Randy brought out our salads. I waited for him to serve and leave before I began to
describe my parents and what life had been like for me growing up in the house my
father ruled like a commanding general. I gave her as much detail as I could, but
I didn’t blame
everything on him. I confessed to as many of my indiscretions as I could recall, elaborating
on some of the bigger incidents at school.

“I’m surprised you weren’t sent off to some behavior-modification camp,” she said.

“So am I, although that was probably coming if I remained there any longer. I think
my father thought it was too late even for that, however. If I stepped out of myself,”
I said, “and took a good look, I don’t think I’d want me around, either.”

As I spoke, I knew she was listening keenly but also watching how I ate my salad and
talked without food in my mouth. Nigel Whitehouse, as if he knew what to prepare me
for tonight, had made a big deal of the way people conversed at lunch and dinner tables.
He referred to it as “the delicacies of gracious living.”

“It will give you the aura of sophistication that the men you will be with appreciate,
look for, and actually demand. It’s part of what justifies their cost,
comprenez
, my dear?”


Mais oui
,” I told him.

A week ago, I might have come close to spitting in the face of someone who told me
I looked gross the way I ate or sat, but it was as if another window on the world
had been opened for me, and when I looked through it, I saw what lay in wait for someone
who had more than just a modicum of class. When I had first arrived, I was skeptical
and indifferent about the value of all this cultural training, but that skepticism
was dying away. I wanted to do well now. I wanted more.

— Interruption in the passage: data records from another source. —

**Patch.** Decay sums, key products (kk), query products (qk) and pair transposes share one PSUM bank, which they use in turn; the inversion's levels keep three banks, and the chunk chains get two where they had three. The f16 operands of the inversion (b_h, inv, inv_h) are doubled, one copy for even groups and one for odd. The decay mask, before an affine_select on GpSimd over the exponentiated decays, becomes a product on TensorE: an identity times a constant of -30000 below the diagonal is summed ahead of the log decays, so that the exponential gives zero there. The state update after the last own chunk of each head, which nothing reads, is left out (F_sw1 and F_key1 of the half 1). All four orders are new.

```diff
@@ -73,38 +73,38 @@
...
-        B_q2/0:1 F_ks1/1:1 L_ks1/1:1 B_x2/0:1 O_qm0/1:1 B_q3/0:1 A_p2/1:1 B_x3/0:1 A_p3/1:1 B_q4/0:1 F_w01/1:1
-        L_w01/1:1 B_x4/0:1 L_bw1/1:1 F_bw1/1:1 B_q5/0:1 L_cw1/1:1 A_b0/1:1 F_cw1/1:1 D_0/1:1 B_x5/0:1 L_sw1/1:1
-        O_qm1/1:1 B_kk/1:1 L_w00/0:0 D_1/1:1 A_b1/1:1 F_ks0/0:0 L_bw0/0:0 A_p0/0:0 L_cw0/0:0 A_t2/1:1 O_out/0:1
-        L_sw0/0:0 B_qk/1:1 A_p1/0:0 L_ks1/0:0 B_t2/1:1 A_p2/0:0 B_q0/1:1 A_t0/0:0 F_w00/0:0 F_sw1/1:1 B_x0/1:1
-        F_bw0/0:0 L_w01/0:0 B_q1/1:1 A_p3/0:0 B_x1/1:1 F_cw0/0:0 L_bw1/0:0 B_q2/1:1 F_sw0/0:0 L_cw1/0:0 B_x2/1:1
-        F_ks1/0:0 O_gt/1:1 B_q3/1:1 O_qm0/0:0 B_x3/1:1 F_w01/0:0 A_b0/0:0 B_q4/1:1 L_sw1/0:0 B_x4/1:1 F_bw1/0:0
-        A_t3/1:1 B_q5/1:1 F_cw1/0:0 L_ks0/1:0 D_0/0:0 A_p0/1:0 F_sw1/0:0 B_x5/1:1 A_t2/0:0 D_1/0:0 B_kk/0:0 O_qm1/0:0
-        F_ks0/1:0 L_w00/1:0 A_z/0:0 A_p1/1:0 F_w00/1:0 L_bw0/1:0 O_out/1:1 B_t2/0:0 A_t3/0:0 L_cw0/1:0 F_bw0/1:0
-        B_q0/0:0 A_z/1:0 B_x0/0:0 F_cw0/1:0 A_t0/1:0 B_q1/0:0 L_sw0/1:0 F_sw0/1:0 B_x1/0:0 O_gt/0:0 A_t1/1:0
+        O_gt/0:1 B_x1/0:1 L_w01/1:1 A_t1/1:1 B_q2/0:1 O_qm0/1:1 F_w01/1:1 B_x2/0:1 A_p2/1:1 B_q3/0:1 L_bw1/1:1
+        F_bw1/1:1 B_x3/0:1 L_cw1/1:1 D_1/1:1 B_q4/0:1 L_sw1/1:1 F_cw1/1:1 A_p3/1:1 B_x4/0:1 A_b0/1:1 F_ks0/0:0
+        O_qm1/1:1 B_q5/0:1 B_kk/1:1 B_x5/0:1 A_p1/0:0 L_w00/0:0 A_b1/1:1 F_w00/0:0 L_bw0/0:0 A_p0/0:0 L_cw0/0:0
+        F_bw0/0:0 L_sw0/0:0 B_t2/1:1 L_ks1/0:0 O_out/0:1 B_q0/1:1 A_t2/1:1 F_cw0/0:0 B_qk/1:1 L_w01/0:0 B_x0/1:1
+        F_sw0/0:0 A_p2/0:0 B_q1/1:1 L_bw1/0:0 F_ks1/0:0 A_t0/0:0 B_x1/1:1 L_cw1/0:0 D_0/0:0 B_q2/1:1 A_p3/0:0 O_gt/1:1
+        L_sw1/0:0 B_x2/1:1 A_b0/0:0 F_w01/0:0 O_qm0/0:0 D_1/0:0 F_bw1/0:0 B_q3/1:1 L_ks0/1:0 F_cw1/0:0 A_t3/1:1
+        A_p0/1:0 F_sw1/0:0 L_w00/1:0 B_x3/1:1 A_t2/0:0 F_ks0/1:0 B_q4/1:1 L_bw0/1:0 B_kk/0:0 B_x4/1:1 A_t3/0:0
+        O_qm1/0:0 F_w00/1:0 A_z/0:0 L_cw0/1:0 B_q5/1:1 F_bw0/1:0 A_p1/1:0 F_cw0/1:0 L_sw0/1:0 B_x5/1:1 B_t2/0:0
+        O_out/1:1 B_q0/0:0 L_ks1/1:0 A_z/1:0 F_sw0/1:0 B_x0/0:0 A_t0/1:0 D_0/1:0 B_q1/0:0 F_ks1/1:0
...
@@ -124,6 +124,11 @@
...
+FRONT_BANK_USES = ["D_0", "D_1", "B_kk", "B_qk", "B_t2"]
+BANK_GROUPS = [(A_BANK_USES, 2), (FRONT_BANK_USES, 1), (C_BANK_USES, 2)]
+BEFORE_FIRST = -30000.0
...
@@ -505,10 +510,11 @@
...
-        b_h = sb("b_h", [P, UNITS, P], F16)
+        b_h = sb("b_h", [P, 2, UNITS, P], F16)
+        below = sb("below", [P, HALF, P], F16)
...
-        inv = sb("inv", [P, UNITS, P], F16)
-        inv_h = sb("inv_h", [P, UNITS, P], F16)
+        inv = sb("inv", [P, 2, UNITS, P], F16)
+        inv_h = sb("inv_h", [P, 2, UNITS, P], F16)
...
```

I saw from the expression on Mrs. Brittany’s face that I was passing this particular
test. She concentrated now on what I was saying and not so much how I was saying it.
She really wanted to know more about me, and I knew she wouldn’t take interest in
anyone she thought would not succeed with her. When I was finished with my description
of what my life had been like, she signaled for Randy to take our dishes.